» **Task brief**
For the data below, restate word for word only the lines from the line containing "1. The hunks in order." through the line containing "- ACT: four", both ends included.

» **Records shown**
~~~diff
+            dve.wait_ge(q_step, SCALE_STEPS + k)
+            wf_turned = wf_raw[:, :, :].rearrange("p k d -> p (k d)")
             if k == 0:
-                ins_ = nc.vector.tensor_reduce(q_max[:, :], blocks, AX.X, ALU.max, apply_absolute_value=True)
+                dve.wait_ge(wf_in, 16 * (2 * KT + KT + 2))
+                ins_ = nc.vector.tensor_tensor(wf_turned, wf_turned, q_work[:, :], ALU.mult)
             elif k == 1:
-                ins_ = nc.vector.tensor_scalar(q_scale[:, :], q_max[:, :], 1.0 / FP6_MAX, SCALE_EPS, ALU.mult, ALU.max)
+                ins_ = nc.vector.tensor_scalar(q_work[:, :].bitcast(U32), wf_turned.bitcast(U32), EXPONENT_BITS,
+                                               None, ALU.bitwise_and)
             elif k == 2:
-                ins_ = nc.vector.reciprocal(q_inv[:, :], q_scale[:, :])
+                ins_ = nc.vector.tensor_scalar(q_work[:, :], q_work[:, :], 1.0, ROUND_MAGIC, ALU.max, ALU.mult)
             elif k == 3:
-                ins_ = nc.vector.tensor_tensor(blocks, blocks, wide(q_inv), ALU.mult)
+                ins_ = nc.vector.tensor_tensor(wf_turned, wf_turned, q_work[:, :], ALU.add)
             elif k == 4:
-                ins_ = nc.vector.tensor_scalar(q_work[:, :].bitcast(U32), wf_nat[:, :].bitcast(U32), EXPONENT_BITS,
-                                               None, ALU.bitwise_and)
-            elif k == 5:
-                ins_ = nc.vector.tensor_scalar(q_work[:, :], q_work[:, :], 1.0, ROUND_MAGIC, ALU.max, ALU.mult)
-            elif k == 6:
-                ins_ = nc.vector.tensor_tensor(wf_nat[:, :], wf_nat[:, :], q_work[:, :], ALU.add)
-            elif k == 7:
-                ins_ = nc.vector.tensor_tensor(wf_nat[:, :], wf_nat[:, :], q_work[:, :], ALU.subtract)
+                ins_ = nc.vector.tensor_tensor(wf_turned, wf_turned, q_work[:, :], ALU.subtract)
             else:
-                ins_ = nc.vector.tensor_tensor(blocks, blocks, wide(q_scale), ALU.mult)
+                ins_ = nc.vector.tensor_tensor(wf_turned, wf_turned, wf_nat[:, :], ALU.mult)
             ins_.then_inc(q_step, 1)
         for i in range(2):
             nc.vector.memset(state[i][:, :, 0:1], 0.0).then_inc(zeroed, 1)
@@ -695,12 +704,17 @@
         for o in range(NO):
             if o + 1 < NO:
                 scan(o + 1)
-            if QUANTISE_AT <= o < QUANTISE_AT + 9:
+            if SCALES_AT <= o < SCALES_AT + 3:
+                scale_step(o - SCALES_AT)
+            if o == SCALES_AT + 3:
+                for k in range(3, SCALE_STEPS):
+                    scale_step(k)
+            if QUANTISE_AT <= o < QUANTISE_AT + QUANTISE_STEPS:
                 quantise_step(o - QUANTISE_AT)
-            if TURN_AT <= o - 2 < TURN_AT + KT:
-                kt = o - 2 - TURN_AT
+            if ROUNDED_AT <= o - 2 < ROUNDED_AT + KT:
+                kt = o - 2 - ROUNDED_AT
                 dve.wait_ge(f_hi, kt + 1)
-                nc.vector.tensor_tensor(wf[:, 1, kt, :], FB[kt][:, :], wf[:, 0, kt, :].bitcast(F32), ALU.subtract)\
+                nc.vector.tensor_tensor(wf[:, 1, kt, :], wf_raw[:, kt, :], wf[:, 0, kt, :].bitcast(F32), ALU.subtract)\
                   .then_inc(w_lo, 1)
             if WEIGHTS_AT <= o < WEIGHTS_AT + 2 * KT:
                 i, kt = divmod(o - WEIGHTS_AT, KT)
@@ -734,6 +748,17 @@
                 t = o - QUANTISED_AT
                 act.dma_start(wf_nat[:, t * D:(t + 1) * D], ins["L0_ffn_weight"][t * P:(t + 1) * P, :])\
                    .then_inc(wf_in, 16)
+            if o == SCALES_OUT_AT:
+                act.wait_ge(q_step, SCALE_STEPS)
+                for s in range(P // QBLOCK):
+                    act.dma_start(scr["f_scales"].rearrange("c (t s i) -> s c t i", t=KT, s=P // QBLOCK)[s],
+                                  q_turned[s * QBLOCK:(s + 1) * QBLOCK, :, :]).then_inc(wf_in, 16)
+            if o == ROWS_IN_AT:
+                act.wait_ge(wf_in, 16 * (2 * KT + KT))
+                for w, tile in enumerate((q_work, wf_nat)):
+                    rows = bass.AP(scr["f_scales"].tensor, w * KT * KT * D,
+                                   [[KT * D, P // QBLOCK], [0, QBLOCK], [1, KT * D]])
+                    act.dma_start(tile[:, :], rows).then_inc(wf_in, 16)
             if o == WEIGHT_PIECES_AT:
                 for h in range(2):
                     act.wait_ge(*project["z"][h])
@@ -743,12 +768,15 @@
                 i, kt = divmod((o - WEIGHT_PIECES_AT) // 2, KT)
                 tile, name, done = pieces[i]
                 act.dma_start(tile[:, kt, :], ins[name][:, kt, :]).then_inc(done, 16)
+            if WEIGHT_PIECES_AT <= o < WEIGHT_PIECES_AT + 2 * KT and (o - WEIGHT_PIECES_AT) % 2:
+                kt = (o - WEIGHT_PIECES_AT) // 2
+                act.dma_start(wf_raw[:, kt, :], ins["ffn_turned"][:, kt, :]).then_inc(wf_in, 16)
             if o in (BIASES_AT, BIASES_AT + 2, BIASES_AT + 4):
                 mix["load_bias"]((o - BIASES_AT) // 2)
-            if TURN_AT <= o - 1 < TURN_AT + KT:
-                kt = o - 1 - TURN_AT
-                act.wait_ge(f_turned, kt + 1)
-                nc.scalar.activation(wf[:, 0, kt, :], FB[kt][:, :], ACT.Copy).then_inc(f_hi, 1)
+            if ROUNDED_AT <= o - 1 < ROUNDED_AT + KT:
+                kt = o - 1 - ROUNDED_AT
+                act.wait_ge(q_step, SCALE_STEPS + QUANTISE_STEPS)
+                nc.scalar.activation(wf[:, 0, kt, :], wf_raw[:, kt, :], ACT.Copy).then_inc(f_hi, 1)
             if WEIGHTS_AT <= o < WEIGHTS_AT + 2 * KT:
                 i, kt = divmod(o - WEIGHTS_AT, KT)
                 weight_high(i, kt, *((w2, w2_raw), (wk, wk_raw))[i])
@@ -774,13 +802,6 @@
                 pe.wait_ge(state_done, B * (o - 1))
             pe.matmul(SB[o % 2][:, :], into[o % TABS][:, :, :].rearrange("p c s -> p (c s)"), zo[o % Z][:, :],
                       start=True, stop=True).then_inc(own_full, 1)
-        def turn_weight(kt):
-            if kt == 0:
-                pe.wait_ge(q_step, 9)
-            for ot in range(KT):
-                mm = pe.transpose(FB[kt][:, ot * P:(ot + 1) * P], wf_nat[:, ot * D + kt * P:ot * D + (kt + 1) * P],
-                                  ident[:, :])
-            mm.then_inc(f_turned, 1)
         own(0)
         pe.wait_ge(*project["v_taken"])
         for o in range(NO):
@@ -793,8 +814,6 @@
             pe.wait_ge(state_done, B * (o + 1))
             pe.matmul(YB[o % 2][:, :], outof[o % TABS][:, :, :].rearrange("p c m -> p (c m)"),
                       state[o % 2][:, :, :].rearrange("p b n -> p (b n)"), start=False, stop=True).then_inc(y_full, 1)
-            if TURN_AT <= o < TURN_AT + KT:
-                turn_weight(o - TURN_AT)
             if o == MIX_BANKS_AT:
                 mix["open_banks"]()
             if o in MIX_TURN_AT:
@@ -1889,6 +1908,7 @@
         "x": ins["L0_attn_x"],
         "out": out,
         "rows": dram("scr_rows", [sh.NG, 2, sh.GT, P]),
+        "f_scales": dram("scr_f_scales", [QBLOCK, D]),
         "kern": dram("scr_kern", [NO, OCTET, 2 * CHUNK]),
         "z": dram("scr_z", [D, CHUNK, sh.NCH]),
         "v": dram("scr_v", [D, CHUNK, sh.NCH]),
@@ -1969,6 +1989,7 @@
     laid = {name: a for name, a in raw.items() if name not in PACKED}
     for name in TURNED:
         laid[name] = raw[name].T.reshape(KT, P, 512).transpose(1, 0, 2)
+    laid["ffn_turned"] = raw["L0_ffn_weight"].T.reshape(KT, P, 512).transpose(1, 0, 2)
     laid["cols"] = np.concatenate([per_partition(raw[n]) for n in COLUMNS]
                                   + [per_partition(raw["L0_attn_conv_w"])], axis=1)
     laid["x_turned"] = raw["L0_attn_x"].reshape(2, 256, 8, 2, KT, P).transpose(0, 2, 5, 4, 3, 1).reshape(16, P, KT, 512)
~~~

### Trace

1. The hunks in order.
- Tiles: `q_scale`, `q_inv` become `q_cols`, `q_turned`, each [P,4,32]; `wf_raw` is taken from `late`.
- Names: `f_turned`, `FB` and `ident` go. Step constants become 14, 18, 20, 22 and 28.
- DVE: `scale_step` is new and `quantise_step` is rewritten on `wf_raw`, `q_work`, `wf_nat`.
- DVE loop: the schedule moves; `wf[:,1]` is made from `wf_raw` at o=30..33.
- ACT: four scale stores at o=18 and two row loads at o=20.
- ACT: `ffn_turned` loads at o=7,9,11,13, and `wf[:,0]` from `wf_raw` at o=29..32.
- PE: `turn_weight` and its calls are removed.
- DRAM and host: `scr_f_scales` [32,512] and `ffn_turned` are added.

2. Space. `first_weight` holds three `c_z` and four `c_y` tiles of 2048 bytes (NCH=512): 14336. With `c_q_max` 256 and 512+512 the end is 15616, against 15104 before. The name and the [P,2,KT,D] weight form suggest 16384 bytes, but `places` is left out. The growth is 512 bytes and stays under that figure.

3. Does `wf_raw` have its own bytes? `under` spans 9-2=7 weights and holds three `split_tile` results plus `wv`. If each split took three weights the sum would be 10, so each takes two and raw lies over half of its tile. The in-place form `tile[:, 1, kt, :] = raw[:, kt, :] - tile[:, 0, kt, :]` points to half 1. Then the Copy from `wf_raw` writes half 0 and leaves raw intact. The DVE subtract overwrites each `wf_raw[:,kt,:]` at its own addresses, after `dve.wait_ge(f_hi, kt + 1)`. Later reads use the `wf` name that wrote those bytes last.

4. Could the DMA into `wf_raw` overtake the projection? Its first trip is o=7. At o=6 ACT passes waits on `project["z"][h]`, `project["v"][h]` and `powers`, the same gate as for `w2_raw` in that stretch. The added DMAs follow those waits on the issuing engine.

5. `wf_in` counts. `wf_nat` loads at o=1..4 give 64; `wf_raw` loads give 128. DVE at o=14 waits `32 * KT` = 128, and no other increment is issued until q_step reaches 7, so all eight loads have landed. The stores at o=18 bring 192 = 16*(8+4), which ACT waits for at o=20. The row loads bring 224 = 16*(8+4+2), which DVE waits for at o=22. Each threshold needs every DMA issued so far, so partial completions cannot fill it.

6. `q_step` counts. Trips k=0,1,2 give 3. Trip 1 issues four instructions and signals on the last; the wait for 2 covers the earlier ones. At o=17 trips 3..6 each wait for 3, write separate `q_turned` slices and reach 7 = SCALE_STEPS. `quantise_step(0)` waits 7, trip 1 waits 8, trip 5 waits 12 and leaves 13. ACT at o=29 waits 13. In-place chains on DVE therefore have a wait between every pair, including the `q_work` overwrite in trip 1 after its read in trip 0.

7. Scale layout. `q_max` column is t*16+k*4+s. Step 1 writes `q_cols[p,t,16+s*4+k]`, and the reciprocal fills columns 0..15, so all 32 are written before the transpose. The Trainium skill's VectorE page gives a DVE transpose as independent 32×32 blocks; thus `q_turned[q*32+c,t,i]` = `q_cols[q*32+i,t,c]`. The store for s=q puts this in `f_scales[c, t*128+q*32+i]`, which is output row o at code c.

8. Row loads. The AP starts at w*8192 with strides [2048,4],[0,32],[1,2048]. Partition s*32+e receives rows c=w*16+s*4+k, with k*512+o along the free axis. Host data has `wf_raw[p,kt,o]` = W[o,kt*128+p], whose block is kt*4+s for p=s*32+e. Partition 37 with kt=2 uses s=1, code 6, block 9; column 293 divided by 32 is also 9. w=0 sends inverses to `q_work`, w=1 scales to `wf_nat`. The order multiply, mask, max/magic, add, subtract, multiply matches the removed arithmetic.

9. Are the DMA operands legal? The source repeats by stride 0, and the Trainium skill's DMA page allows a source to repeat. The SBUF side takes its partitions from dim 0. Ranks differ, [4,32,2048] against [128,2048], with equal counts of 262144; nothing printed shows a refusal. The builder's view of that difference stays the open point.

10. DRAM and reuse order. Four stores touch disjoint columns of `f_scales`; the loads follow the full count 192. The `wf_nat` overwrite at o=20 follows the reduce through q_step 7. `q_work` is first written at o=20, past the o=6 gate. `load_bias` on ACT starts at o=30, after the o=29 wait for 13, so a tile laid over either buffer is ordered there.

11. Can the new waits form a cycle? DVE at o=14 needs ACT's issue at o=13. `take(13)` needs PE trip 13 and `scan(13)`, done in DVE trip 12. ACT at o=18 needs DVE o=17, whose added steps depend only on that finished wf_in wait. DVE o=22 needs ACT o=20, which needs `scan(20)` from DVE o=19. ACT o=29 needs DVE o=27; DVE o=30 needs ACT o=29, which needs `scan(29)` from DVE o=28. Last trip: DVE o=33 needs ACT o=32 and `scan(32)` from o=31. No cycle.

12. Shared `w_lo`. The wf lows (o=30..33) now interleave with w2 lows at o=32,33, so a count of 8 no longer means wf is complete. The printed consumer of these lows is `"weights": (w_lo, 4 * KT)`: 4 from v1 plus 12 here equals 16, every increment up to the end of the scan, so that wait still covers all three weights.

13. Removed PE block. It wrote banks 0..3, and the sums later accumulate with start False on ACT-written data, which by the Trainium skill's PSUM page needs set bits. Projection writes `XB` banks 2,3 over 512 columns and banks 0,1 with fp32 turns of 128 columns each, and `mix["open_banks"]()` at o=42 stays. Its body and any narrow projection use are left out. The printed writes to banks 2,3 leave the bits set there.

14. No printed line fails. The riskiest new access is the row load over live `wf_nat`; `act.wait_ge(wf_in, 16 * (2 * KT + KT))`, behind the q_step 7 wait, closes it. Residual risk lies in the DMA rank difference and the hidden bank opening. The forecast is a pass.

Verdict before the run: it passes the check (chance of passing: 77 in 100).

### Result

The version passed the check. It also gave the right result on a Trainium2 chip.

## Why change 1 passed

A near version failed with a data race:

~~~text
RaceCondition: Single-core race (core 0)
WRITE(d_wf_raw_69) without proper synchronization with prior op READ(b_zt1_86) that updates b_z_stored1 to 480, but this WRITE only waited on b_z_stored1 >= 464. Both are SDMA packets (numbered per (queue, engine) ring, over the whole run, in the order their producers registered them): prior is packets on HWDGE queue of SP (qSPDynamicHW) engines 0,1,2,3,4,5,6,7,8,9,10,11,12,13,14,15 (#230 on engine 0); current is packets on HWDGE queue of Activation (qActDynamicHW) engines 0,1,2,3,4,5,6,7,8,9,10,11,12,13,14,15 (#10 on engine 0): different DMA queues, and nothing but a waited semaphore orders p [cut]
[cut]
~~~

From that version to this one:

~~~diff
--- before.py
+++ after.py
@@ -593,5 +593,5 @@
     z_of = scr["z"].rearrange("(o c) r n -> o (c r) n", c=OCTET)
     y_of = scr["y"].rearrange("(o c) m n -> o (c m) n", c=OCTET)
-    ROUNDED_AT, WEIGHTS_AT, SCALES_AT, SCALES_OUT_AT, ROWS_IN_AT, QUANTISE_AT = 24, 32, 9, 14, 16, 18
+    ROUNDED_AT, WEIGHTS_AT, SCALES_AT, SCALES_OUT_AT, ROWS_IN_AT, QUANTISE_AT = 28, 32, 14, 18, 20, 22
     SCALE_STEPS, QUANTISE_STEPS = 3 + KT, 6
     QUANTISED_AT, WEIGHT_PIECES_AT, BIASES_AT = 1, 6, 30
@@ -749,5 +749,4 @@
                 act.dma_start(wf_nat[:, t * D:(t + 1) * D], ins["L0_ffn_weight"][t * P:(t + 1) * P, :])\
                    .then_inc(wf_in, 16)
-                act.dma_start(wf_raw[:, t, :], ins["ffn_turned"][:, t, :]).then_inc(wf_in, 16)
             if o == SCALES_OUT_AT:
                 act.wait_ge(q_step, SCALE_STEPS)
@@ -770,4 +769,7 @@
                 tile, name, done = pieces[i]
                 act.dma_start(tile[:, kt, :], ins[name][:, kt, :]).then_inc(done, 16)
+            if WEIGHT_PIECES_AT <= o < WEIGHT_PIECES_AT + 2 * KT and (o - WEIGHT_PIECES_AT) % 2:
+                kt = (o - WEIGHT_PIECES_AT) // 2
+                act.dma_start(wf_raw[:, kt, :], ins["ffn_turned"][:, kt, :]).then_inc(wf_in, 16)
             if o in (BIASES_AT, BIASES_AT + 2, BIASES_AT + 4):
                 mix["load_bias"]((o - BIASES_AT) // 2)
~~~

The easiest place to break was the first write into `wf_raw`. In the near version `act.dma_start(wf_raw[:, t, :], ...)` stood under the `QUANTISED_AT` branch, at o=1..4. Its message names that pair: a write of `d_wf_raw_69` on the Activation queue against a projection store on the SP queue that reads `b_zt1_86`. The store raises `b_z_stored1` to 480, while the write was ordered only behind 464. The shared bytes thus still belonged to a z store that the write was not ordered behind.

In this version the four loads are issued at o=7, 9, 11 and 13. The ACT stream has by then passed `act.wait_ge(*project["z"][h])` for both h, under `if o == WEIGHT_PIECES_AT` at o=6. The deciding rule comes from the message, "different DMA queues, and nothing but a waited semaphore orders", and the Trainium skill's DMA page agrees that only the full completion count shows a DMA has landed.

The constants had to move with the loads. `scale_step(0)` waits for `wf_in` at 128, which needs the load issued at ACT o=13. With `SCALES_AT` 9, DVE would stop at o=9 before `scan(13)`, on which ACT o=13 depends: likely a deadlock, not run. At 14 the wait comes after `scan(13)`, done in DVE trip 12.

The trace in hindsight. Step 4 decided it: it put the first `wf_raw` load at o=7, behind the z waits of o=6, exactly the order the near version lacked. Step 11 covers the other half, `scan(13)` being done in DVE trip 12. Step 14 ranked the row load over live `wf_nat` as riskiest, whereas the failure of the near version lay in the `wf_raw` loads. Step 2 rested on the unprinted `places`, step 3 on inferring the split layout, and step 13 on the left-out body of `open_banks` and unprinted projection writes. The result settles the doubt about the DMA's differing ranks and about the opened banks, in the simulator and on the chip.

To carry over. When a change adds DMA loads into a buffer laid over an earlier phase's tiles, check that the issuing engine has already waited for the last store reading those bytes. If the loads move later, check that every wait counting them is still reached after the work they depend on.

» **Response area**
1. The hunks in order.
- Tiles: `q_scale`, `q_inv` become `q_cols`, `q_turned`, each [P,4,32]; `wf_raw` is taken from `late`.
- Names: `f_turned`, `FB` and `ident` go. Step constants become 14, 18, 20, 22 and 28.
- DVE: `scale_step` is new and `quantise_step` is rewritten on `wf_raw`, `q_work`, `wf_nat`.
- DVE loop: the schedule moves; `wf[:,1]` is made from `wf_raw` at o=30..33.
- ACT: four scale stores at o=18 and two row loads at o=20.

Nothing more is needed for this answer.